- EXERCISE INSTRUCTIONS:
In the records below, find each line with the word "bitcast" and copy it.

- SUPPLIED RECORDS:
-------
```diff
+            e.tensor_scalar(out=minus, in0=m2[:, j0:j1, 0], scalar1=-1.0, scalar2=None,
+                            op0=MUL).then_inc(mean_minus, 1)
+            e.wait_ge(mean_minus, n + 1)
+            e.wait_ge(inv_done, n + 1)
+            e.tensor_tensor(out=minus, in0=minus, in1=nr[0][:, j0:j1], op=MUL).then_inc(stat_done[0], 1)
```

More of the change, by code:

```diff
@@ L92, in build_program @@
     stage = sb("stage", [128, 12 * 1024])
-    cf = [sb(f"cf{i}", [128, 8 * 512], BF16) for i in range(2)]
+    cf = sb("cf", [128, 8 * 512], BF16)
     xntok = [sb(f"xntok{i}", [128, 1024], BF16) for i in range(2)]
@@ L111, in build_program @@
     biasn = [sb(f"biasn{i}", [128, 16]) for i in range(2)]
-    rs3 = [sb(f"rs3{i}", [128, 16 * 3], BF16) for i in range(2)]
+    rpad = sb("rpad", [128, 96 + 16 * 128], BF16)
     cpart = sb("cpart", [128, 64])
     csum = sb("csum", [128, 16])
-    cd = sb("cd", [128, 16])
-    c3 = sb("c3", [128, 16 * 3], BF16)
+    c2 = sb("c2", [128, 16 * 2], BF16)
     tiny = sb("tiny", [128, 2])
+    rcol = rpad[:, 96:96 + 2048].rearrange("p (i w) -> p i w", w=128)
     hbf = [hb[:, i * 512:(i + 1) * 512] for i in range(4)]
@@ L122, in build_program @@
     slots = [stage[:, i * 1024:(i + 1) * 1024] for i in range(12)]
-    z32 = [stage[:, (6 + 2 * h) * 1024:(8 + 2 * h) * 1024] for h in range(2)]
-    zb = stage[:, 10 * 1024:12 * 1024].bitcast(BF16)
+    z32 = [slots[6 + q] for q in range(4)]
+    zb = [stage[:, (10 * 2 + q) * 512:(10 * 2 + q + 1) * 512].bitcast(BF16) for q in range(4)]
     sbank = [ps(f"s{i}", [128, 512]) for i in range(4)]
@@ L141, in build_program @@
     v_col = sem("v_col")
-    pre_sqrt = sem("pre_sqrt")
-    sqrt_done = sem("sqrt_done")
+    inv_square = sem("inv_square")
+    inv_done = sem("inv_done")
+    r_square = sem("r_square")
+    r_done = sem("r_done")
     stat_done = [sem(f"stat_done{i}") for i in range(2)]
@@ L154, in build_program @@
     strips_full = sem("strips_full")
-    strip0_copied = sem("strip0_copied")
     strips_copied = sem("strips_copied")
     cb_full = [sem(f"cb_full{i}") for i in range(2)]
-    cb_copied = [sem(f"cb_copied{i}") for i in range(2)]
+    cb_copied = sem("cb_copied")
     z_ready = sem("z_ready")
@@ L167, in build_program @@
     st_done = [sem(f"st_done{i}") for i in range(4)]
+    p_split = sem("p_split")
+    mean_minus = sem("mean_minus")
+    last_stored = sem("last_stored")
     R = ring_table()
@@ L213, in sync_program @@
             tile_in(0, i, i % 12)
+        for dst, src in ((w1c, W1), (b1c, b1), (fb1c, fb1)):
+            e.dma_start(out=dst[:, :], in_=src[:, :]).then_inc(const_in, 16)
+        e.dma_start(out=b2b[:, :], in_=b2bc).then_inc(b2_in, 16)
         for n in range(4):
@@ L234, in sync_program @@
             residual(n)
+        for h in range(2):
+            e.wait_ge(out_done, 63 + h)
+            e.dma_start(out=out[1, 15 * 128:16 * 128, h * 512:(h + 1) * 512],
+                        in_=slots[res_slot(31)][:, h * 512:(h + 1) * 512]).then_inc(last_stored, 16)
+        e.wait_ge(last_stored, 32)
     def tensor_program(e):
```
-------
- FINISHED EXERCISE:
-    zb = stage[:, 10 * 1024:12 * 1024].bitcast(BF16)
+    zb = [stage[:, (10 * 2 + q) * 512:(10 * 2 + q + 1) * 512].bitcast(BF16) for q in range(4)]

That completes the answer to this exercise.